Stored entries
____
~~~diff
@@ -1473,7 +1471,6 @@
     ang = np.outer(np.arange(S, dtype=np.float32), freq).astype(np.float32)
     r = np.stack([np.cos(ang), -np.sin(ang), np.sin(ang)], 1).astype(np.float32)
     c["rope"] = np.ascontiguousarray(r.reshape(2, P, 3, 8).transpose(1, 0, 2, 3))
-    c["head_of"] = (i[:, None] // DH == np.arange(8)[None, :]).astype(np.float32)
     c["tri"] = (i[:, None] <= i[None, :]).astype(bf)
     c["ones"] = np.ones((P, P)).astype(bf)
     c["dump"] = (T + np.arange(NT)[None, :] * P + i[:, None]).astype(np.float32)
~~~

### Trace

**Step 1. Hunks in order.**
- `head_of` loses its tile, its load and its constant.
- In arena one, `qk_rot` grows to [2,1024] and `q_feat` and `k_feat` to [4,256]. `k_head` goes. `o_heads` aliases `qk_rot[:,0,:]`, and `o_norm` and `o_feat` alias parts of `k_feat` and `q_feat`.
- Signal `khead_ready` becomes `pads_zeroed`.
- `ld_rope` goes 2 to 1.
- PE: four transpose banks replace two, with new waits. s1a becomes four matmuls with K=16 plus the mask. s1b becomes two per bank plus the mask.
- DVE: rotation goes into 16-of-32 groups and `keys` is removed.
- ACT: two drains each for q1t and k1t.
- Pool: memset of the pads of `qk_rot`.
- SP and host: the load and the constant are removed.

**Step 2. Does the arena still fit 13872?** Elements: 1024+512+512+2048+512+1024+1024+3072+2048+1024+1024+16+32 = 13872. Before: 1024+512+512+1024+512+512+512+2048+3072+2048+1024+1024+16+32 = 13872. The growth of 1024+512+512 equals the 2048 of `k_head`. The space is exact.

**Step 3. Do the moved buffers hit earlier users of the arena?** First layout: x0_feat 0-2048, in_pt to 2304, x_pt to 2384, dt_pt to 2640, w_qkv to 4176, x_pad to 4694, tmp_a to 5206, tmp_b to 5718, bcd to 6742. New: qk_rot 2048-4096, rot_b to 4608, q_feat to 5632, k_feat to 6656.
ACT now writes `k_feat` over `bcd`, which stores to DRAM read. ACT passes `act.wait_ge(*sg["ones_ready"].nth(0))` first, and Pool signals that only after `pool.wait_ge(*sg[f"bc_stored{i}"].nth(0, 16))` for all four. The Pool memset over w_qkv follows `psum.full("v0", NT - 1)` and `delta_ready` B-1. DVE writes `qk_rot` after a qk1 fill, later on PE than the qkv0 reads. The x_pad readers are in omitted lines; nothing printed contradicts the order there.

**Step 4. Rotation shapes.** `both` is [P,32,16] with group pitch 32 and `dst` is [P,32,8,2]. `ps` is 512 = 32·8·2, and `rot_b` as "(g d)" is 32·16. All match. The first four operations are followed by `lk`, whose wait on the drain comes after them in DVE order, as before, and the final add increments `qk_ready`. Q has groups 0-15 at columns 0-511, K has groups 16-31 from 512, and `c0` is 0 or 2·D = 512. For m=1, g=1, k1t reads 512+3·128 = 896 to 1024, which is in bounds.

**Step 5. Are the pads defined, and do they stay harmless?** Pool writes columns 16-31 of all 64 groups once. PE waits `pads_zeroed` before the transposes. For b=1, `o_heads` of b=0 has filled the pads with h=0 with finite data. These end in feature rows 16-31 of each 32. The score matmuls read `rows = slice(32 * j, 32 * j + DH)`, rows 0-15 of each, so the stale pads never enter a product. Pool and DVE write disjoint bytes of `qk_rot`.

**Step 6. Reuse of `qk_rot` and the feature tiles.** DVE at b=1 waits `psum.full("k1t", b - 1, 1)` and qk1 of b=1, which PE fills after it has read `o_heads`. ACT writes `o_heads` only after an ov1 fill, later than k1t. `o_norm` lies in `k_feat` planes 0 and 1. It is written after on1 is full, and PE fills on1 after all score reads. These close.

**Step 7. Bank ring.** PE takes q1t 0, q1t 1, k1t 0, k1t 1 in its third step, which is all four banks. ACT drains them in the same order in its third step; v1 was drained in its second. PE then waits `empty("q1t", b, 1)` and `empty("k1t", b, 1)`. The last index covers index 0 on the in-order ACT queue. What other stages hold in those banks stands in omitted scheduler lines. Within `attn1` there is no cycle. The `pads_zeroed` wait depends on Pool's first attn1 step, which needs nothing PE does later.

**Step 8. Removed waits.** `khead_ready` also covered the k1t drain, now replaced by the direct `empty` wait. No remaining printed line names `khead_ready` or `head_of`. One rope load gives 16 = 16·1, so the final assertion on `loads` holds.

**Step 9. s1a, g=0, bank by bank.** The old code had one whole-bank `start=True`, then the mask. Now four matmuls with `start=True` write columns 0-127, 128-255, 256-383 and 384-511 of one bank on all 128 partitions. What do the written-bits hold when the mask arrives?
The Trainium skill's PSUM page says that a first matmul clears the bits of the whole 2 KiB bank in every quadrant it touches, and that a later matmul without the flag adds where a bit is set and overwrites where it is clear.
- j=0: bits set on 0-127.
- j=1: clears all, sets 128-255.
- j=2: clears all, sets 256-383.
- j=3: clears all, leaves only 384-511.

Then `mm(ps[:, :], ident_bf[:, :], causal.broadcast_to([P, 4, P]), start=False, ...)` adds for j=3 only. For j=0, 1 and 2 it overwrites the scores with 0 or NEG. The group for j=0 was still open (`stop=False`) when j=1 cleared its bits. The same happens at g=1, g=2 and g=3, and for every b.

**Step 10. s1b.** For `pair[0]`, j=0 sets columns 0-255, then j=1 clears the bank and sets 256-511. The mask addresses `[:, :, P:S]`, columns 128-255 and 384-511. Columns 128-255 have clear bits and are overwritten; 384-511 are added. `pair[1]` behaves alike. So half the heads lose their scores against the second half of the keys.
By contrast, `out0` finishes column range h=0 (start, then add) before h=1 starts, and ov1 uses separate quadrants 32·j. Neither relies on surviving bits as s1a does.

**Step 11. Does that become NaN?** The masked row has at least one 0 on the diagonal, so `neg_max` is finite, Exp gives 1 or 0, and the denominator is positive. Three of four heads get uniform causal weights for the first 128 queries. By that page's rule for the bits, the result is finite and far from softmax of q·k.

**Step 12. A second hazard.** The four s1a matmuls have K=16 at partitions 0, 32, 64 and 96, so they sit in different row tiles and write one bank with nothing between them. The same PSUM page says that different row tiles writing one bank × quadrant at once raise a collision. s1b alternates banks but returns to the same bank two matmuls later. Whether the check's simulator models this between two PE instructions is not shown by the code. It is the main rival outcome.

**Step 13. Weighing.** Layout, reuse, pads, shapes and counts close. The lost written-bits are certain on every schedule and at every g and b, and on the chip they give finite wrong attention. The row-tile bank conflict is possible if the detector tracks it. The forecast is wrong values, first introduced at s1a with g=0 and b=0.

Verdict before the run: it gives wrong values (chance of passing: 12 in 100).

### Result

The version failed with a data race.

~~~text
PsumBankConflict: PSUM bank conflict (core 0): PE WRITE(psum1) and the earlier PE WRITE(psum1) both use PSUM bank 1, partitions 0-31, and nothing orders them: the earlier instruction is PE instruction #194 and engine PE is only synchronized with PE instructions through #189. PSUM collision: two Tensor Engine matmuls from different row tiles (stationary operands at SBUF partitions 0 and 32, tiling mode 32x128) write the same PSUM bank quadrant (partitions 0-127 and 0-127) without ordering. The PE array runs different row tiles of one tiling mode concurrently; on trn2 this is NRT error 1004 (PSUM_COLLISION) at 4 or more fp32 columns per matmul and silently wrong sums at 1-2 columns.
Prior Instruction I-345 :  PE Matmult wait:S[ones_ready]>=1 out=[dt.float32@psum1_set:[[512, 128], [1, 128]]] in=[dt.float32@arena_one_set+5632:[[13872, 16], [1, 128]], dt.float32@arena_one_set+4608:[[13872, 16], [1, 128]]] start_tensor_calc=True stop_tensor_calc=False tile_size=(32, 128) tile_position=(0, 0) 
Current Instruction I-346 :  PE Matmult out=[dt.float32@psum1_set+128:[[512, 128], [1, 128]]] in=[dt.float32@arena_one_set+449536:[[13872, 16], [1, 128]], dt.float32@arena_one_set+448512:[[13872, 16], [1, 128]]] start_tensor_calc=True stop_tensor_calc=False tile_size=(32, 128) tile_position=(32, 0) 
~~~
____
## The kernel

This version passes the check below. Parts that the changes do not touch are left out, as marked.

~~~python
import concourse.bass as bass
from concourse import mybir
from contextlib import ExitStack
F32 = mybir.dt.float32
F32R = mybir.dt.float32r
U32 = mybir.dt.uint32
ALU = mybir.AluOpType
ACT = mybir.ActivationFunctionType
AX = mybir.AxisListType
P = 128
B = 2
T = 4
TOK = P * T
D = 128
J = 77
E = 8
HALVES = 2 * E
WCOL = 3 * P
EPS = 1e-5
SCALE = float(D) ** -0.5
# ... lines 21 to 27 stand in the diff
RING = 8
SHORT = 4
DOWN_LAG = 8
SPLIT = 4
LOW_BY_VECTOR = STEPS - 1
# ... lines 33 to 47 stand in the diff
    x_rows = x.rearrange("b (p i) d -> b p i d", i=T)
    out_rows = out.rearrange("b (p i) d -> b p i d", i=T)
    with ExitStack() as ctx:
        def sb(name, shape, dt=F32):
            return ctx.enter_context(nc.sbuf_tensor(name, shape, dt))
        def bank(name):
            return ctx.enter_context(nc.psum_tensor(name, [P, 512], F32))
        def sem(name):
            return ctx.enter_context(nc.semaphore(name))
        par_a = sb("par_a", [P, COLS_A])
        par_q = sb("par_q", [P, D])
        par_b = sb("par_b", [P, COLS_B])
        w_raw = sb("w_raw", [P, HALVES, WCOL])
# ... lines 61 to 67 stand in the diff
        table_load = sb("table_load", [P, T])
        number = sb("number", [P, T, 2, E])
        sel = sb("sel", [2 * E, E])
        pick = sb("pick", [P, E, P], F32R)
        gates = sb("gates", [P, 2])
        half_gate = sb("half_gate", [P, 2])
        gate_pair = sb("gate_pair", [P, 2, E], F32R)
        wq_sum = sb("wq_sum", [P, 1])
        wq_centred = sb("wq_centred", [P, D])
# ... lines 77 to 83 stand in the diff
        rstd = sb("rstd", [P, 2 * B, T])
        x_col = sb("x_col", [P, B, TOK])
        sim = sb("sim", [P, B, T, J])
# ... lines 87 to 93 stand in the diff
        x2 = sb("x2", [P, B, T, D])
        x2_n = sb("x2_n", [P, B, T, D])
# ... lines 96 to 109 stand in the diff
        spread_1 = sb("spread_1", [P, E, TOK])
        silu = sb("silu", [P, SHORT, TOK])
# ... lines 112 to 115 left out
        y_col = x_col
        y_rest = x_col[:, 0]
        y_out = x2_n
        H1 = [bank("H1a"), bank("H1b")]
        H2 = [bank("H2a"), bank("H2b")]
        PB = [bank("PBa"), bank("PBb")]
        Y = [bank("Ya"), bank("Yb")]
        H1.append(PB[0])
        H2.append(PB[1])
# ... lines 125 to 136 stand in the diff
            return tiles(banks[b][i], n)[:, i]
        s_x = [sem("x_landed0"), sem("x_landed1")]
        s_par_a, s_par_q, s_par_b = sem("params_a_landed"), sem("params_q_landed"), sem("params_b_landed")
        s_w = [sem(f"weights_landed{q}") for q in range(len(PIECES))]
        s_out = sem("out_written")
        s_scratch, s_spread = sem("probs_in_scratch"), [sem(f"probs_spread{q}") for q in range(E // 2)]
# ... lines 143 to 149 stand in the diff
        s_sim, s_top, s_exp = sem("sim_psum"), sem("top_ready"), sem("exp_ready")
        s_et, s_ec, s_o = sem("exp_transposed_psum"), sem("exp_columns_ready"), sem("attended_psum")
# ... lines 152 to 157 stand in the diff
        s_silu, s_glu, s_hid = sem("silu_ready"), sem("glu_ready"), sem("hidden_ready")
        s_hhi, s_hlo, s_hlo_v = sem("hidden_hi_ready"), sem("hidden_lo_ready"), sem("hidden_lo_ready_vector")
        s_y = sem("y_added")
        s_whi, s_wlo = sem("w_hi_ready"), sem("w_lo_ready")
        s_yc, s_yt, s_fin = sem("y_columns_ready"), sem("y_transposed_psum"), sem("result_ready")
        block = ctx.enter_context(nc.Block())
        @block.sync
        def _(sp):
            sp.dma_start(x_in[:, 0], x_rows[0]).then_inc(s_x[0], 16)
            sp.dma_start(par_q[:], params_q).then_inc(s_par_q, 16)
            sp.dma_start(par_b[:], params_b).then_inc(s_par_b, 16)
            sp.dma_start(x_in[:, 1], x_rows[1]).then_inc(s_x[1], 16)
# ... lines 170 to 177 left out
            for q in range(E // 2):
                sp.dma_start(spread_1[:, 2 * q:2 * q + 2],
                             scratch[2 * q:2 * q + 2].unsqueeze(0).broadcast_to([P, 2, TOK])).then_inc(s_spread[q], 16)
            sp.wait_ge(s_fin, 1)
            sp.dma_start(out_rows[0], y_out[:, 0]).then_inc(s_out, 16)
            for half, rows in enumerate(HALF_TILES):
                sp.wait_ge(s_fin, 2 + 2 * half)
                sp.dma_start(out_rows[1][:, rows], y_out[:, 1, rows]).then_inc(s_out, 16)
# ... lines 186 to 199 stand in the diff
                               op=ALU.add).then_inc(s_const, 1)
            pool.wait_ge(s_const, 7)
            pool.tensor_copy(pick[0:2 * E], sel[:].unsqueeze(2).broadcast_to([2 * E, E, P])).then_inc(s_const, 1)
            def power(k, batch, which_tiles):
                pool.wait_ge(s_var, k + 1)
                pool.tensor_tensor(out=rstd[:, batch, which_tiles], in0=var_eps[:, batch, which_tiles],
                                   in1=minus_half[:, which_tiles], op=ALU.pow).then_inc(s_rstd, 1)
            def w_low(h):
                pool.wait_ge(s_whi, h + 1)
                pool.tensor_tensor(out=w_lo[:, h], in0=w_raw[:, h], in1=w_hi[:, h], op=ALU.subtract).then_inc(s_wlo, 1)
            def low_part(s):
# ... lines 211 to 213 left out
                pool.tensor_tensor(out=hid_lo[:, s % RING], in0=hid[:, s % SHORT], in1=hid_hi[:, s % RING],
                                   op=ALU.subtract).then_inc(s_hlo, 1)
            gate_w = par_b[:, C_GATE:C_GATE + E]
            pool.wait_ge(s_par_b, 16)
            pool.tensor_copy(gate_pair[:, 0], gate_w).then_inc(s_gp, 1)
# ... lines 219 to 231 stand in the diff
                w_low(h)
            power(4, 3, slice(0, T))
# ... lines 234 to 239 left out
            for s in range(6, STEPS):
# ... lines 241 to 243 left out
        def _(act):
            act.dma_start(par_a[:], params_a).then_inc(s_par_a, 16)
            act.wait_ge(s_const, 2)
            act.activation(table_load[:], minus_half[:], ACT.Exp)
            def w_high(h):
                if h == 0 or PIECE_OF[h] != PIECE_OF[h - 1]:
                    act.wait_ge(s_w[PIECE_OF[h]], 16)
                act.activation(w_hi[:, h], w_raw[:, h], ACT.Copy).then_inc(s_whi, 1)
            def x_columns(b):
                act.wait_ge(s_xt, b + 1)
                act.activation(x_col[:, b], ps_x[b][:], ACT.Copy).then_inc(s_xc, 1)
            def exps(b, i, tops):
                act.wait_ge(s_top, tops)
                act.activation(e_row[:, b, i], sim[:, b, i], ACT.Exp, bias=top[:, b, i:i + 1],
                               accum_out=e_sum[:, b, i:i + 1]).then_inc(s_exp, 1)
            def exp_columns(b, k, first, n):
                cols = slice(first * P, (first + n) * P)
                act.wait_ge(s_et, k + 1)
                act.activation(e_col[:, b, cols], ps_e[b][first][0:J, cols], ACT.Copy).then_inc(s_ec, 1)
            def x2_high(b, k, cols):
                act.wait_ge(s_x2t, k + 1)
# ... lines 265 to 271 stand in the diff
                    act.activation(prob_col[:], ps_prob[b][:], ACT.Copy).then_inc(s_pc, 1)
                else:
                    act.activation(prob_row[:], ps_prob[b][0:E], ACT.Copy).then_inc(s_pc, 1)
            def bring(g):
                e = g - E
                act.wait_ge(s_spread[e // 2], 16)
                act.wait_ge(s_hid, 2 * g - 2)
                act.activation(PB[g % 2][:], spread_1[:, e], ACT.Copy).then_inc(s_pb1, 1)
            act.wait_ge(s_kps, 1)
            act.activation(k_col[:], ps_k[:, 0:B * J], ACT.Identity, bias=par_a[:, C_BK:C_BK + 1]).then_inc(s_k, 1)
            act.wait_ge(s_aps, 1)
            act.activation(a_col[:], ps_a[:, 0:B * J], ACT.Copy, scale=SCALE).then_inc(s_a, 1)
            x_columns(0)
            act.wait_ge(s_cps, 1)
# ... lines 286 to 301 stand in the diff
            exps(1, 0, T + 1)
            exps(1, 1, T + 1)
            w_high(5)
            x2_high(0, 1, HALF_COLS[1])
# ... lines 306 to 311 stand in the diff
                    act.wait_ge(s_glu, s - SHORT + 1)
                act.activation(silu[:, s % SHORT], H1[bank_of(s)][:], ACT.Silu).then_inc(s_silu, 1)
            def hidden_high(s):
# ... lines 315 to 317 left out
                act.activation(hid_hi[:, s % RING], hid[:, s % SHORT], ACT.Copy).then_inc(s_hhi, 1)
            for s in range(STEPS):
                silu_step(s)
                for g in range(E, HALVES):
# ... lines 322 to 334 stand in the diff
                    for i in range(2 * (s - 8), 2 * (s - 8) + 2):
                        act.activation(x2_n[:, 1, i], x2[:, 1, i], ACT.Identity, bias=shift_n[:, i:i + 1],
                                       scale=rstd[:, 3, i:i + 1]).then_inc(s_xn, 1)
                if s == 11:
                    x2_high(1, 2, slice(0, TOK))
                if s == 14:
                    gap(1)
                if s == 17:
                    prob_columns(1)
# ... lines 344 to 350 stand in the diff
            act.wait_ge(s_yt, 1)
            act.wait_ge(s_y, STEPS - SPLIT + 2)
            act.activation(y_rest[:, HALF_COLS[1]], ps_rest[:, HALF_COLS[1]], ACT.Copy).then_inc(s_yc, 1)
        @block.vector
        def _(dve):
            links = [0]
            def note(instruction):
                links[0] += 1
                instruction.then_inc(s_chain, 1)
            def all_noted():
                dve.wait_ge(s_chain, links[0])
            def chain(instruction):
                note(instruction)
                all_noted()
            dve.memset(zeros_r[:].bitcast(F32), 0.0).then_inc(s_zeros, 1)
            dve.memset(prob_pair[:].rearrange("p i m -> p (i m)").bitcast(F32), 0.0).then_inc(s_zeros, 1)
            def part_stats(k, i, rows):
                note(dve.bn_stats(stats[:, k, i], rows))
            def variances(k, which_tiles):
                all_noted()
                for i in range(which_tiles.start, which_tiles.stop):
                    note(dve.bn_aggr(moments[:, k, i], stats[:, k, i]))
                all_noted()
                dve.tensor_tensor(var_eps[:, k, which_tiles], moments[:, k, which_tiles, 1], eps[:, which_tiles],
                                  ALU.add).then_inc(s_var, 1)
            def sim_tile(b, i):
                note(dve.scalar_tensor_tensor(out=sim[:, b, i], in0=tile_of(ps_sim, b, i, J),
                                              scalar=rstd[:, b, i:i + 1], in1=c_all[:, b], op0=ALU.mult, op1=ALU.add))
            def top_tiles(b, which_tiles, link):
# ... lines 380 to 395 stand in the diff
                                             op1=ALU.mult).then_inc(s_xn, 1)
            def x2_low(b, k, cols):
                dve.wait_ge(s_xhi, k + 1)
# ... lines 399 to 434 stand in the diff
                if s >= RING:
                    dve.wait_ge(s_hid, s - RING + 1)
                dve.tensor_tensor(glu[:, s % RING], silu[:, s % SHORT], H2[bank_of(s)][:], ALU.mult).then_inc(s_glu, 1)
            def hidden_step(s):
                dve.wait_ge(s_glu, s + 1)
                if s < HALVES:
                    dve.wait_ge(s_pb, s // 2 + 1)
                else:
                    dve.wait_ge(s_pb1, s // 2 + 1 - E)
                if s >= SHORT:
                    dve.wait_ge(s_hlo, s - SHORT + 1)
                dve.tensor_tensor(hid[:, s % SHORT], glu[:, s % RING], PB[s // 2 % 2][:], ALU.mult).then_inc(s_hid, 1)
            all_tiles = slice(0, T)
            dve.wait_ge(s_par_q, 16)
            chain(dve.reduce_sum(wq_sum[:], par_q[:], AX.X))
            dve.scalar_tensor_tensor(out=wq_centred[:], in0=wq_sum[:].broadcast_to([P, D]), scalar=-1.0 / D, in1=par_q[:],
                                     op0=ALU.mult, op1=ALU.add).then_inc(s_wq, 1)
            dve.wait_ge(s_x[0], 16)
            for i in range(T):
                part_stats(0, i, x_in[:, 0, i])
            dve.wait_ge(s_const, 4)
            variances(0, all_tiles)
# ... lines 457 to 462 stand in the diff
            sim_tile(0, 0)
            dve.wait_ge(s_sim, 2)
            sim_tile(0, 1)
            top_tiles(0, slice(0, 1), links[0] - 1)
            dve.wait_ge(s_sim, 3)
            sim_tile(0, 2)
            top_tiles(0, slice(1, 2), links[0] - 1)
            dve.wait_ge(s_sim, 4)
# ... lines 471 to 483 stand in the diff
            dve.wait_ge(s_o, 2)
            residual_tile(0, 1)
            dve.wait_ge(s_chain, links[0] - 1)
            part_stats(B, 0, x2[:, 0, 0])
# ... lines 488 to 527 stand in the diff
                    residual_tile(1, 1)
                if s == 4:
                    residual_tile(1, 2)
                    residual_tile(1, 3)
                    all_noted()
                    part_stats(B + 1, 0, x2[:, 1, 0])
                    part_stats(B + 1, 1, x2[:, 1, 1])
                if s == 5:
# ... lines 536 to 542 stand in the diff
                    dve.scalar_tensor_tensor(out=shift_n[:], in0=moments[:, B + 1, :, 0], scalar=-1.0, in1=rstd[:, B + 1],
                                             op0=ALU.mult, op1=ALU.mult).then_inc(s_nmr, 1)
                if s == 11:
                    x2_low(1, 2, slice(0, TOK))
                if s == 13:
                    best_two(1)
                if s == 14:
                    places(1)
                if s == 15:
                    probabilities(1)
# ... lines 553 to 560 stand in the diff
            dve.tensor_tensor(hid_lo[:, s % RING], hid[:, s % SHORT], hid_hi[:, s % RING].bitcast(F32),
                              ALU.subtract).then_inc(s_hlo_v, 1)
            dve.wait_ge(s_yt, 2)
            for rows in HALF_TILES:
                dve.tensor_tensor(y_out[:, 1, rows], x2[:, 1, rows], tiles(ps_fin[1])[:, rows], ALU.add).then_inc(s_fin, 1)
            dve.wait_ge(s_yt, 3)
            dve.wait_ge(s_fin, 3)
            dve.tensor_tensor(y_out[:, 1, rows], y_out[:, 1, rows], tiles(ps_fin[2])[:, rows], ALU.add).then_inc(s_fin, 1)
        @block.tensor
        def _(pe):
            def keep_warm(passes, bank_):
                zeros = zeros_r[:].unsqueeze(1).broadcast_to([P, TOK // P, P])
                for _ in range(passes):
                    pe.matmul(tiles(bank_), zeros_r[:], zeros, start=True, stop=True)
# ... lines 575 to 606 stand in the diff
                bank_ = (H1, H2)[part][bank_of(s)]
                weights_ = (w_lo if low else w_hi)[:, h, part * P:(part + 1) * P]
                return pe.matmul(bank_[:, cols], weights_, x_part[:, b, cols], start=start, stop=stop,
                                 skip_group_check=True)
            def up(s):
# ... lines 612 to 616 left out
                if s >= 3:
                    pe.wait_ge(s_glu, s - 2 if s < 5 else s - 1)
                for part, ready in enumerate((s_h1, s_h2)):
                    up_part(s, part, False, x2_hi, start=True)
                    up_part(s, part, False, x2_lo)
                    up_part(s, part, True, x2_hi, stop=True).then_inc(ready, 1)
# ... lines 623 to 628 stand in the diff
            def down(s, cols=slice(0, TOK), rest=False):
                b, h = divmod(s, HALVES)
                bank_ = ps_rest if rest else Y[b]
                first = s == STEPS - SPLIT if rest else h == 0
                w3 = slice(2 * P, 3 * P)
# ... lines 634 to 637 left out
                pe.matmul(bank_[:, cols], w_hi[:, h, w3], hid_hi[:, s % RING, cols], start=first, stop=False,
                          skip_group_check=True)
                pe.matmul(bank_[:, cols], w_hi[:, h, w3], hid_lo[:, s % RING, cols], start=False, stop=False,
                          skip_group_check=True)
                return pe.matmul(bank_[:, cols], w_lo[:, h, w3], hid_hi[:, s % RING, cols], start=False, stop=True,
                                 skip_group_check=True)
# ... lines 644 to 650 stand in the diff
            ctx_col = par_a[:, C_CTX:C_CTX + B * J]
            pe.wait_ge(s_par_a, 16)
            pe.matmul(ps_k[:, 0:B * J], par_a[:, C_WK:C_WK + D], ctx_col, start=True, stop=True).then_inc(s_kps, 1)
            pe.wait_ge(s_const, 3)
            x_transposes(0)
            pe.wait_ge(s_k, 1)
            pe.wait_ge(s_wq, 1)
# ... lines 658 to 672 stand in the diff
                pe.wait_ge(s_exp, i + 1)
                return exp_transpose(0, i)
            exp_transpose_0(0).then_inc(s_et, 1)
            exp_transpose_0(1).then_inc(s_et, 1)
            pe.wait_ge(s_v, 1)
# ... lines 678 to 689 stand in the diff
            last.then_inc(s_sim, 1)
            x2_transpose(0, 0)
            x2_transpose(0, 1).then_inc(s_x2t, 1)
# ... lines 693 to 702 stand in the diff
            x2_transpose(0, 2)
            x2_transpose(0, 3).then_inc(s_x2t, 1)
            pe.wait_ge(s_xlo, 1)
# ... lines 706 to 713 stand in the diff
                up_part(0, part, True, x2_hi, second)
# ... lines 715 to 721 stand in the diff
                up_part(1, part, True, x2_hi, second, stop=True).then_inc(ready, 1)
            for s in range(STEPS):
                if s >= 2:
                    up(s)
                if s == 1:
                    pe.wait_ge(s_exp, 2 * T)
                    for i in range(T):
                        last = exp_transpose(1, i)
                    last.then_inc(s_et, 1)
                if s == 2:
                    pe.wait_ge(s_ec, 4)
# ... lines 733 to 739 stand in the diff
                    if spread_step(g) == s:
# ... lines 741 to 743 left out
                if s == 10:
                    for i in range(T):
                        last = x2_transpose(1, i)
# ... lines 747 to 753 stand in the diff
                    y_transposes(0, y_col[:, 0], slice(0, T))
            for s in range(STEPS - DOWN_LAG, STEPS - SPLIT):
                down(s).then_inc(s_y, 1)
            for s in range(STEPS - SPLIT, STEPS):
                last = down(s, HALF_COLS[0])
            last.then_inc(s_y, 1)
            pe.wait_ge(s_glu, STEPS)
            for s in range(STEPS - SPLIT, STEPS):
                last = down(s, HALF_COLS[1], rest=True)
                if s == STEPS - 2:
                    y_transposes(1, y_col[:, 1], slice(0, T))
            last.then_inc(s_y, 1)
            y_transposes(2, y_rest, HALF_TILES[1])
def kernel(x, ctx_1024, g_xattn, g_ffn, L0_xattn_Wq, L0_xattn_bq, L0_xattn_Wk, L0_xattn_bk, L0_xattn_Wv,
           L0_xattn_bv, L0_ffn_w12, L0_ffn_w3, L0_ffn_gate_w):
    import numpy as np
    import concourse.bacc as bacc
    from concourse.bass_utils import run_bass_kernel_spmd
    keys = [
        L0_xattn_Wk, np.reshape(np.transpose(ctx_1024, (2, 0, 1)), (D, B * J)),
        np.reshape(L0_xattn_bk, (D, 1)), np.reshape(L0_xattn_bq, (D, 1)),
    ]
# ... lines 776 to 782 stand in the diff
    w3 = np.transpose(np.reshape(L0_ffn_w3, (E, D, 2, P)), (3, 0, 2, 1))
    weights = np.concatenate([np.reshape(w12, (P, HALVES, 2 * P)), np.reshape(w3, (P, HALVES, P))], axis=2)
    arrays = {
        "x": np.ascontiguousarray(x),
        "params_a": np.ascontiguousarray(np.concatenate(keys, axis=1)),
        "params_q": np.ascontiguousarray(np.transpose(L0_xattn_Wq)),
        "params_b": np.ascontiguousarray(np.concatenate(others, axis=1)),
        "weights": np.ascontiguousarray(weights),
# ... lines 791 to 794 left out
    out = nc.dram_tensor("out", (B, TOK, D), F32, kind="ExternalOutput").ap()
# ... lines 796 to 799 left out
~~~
____
## GOAL OF THE EXERCISE
If a line in the entries includes the word "whole", copy that line out.

## RESULT OF THE TASK
**Step 9. s1a, g=0, bank by bank.** The old code had one whole-bank `start=True`, then the mask. Now four matmuls with `start=True` write columns 0-127, 128-255, 256-383 and 384-511 of one bank on all 128 partitions. What do the written-bits hold when the mask arrives?
The Trainium skill's PSUM page says that a first matmul clears the bits of the whole 2 KiB bank in every quadrant it touches, and that a later matmul without the flag adds where a bit is set and overwrites where it is clear.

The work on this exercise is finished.